Summary (of "Question", "braHmavid=Krishna?" series of mails) (fwd)

Roger Floyd Slowfork at AOL.COM
Wed Aug 28 12:08:25 CDT 2002


Dear Naresh and group

Namaskar

In a message dated 27/08/02 15:56:19 W. Europe Daylight Time, Naresh writes:

> Not all theories come before discovery. So the discovery of a particle
> will cause scientists to churn out papers by the dozen, irrespective of
> any pre-existing theories.
>
Naresh, you have missed the point of what I said. The reason scientists are
prepared to spend time and effort investigating fundamental particles and not
poltergeists is that there is a pre-established theoretical framework
(quantum electrodynamics, quantum chromodynamics) within which to design
experiments and interpret their results, No such framework exists for
poltergeist phenomena. Therefore no one knows what questions to ask of the
phenomena, let alone what experiments to set up to answer them. The principle
of least action ( which applies as much to human beings as it does to other
systems) then dictates that it is best to ignore the matter or maintain that
reports are the result of fraud or misperception. If, of course, the
phenomenon can be repeated to order - say Kiran could repeat his run to order
then that is a different matter.

Again you say,

 Science is very much interested in such "random" or transient
 phenomena. You only have to look at the number of books authored by men of
 scientific persuasion about all kinds of supernatural occurences.. In
 fact, a bandwagon of scientists in Karnataka (and AndhraPradesh also I
 think) made news with one expose after another concerning god-men in that
 part of the world. Considering the fact that most of such happennings have
 found to be hoaxes of sorts, it soon becomes tiresome for scientists to
 investigate each one of the claims.. The next thing you know, we'll have a
 Journal of Supernatural phenomena! (Is IEEE or Royal Society listening? :)

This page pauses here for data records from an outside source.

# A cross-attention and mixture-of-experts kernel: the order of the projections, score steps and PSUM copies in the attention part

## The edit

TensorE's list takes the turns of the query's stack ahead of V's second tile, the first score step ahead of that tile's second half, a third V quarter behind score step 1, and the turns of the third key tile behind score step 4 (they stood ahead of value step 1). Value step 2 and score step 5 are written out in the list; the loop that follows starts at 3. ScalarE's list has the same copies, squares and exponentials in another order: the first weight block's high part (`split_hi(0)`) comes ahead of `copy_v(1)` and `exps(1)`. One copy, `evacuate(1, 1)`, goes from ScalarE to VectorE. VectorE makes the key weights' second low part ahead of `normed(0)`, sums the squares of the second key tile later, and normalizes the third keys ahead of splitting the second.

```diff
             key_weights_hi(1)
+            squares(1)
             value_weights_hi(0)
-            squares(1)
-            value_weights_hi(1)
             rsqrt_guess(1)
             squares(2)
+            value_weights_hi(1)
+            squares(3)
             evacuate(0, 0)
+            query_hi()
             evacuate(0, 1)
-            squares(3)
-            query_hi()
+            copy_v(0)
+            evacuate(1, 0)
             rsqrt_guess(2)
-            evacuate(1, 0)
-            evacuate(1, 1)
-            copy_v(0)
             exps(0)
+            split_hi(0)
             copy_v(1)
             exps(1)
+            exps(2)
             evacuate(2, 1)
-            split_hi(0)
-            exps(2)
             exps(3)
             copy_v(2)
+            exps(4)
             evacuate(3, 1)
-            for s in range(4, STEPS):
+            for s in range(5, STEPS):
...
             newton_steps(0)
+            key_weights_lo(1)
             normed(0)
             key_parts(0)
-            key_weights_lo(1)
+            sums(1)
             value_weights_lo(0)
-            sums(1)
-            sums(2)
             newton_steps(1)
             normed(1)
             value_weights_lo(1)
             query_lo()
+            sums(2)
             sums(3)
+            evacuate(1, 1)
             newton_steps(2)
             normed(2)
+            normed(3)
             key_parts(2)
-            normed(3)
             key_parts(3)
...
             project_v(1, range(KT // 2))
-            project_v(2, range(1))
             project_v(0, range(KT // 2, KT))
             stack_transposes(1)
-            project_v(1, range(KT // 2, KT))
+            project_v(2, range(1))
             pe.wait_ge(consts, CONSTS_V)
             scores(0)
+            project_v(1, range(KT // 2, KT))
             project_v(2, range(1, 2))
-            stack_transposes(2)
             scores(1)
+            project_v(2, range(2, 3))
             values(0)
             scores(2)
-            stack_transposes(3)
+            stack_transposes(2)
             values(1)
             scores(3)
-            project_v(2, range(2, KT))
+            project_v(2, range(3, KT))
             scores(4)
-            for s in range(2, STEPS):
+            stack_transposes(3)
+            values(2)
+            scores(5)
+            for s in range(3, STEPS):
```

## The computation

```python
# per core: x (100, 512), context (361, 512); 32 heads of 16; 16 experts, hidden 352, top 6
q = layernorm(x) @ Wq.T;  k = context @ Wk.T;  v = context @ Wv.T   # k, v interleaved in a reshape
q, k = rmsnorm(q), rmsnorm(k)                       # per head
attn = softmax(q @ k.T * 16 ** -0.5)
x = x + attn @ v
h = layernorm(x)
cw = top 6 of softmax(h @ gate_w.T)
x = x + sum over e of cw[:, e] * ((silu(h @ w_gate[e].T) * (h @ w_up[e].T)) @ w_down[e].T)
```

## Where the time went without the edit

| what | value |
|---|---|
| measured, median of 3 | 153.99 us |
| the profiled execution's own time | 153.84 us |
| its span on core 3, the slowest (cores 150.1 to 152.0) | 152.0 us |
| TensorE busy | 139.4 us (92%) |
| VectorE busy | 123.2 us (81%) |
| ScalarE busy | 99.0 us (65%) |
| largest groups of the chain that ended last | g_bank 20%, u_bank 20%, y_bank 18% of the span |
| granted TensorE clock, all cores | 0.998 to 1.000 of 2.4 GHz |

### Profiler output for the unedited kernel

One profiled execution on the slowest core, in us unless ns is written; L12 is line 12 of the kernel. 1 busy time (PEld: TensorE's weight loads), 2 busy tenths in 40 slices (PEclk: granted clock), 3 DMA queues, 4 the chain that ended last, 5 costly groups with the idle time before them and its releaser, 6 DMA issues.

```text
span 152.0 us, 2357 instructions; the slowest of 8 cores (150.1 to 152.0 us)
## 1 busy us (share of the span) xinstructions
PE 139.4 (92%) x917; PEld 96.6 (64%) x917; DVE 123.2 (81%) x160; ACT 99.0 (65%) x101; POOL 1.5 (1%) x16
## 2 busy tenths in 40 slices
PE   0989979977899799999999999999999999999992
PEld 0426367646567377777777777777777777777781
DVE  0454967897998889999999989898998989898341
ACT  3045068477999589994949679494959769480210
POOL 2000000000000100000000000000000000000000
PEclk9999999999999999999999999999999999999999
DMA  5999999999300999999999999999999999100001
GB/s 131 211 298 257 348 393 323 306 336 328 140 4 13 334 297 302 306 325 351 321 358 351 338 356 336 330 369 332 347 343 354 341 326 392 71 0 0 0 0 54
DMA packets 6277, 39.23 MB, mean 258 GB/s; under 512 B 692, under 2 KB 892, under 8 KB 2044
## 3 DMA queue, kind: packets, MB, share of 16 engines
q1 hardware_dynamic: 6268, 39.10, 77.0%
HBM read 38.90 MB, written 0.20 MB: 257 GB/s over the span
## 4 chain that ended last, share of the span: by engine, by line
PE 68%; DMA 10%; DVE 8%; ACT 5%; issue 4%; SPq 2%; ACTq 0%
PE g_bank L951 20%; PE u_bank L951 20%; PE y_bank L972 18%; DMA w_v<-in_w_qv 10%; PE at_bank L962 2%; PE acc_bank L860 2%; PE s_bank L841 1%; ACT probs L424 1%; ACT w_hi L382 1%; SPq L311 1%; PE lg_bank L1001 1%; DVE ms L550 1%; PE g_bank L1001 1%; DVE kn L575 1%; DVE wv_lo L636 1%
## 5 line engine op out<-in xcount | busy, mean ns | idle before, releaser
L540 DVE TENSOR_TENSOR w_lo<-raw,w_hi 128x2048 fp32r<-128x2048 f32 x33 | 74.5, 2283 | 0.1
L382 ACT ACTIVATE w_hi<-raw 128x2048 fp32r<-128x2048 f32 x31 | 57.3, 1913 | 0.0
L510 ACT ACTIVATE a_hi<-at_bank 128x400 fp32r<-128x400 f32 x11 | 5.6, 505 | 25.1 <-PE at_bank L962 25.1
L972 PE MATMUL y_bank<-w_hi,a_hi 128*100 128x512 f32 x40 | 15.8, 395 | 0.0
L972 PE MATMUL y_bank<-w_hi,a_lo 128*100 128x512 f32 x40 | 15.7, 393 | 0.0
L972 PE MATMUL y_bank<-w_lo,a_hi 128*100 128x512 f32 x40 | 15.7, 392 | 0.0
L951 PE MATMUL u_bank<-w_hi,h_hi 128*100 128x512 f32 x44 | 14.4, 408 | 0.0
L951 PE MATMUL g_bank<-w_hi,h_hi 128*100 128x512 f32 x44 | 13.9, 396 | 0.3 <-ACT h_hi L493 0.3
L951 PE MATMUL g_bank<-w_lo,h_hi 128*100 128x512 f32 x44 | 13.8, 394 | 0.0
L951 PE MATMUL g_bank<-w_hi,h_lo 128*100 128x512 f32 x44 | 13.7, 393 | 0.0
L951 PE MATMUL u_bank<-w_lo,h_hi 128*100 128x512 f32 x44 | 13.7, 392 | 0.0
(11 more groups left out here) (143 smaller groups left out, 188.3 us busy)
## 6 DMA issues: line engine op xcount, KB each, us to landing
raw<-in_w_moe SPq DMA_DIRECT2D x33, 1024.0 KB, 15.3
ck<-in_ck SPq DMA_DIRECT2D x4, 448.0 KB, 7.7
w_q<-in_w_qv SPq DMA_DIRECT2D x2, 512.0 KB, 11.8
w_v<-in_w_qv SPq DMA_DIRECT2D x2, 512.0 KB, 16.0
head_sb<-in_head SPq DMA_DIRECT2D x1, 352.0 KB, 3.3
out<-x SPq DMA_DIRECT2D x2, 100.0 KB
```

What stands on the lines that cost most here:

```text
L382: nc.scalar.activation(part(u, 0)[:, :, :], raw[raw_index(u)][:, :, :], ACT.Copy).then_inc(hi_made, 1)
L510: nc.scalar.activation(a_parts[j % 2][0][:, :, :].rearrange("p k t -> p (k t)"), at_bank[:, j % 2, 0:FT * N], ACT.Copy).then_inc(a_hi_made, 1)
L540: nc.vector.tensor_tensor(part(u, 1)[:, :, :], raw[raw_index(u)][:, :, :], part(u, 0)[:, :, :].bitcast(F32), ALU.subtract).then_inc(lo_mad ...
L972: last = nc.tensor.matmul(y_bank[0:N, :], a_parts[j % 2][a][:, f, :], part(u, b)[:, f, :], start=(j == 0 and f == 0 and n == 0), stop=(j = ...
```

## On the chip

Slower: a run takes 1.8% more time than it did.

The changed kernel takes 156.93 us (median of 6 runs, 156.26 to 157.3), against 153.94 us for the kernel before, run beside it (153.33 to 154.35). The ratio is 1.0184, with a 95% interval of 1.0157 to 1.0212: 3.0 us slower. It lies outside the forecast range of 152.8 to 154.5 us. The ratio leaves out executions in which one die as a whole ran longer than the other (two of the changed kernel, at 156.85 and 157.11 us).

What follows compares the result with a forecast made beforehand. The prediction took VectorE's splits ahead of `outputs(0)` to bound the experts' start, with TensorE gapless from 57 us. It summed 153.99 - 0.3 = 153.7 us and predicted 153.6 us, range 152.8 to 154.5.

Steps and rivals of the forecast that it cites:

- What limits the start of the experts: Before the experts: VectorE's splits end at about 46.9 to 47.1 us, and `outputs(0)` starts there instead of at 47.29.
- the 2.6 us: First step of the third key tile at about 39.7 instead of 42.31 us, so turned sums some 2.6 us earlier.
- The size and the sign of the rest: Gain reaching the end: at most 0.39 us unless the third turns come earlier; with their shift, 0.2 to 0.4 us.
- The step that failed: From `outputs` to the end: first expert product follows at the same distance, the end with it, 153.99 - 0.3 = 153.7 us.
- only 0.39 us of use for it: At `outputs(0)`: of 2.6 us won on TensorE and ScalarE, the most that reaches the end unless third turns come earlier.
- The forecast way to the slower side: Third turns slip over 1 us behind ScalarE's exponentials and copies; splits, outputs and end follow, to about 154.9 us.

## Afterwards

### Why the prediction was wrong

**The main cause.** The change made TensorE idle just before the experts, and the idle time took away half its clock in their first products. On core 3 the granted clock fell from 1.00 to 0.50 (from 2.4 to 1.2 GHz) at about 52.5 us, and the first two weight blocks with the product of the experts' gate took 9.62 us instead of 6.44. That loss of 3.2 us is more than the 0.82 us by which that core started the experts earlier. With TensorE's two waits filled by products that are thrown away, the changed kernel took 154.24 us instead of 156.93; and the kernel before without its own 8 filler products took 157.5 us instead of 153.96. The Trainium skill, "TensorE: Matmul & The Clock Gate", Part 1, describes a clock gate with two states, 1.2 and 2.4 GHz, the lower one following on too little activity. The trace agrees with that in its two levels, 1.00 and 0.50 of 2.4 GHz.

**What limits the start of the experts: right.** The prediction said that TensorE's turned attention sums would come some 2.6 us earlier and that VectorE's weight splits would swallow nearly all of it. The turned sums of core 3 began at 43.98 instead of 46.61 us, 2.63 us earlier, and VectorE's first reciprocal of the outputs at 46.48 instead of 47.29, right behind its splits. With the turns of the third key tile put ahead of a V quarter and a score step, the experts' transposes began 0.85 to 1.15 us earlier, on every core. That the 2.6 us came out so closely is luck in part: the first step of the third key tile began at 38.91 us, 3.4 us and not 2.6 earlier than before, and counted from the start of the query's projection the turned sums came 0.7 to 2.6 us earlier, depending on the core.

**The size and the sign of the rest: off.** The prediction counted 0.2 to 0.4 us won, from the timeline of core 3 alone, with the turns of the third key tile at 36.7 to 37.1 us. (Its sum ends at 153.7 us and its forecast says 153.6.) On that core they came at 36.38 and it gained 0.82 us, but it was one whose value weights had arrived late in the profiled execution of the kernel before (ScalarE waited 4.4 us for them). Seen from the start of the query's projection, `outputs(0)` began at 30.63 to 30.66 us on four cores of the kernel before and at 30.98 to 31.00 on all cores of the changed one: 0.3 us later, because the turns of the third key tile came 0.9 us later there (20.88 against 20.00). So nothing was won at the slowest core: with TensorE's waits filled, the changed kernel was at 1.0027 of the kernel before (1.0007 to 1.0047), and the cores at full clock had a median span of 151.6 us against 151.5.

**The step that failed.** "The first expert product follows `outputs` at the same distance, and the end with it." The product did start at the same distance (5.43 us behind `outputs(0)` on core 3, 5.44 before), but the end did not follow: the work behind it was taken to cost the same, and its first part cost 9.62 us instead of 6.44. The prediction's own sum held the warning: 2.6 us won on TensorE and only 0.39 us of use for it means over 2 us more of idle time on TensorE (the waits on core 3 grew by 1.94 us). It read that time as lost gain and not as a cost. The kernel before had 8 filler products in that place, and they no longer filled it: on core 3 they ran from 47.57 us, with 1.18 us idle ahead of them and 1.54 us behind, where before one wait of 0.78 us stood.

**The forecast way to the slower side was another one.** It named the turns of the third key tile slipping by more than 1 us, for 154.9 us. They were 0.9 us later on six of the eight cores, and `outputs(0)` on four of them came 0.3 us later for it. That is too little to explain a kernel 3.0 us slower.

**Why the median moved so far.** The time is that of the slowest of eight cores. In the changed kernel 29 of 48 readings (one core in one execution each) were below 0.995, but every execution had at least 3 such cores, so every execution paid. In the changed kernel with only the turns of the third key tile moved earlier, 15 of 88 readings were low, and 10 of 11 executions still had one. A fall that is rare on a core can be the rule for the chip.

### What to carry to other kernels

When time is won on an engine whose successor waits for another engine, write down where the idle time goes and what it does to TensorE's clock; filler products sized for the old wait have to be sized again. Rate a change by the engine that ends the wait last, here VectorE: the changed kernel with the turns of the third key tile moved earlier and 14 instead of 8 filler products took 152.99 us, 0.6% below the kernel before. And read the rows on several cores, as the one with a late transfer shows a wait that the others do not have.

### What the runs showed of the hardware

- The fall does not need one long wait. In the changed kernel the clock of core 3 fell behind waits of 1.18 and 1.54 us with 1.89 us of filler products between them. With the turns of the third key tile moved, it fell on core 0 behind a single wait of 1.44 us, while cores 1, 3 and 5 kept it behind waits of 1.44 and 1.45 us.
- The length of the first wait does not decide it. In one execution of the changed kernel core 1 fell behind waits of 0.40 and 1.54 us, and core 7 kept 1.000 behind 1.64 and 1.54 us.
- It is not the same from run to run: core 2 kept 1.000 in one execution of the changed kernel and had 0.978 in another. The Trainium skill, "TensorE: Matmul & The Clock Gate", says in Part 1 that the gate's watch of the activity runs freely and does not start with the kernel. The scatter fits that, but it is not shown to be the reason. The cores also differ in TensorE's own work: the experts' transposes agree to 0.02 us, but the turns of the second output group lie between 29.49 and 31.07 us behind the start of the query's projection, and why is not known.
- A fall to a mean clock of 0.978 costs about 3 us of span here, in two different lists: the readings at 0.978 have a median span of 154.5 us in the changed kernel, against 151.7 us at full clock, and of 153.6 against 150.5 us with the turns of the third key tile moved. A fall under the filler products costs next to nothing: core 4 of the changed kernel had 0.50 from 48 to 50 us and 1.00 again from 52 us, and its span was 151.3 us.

Yes that's true. The kind of interest scientists have in these phenomena,
generall
y speaking, is solely in debunking them. However that is not the kind of
interest I had in mind. Some years ago now there was a fascinating
documentary about a group of  scientists going around Indian villages trying
expose various charaltans who were preying on them and attempting to leave
the villagers with a more sceptical attitude to the supernatural. It was
probably the same group you are referring to.

By the way, please don't get the idea that I was launching a general assault
on Kiran's ideas. I picked up on just those points which I thought were
questionable in some way. Much of what he has said I regard as true and
insightful ( for example his idea of science being an "exploration of maya").
In any case the discussion he has engendered is very valuable as it has
clearly made a lot people put on their thinking caps.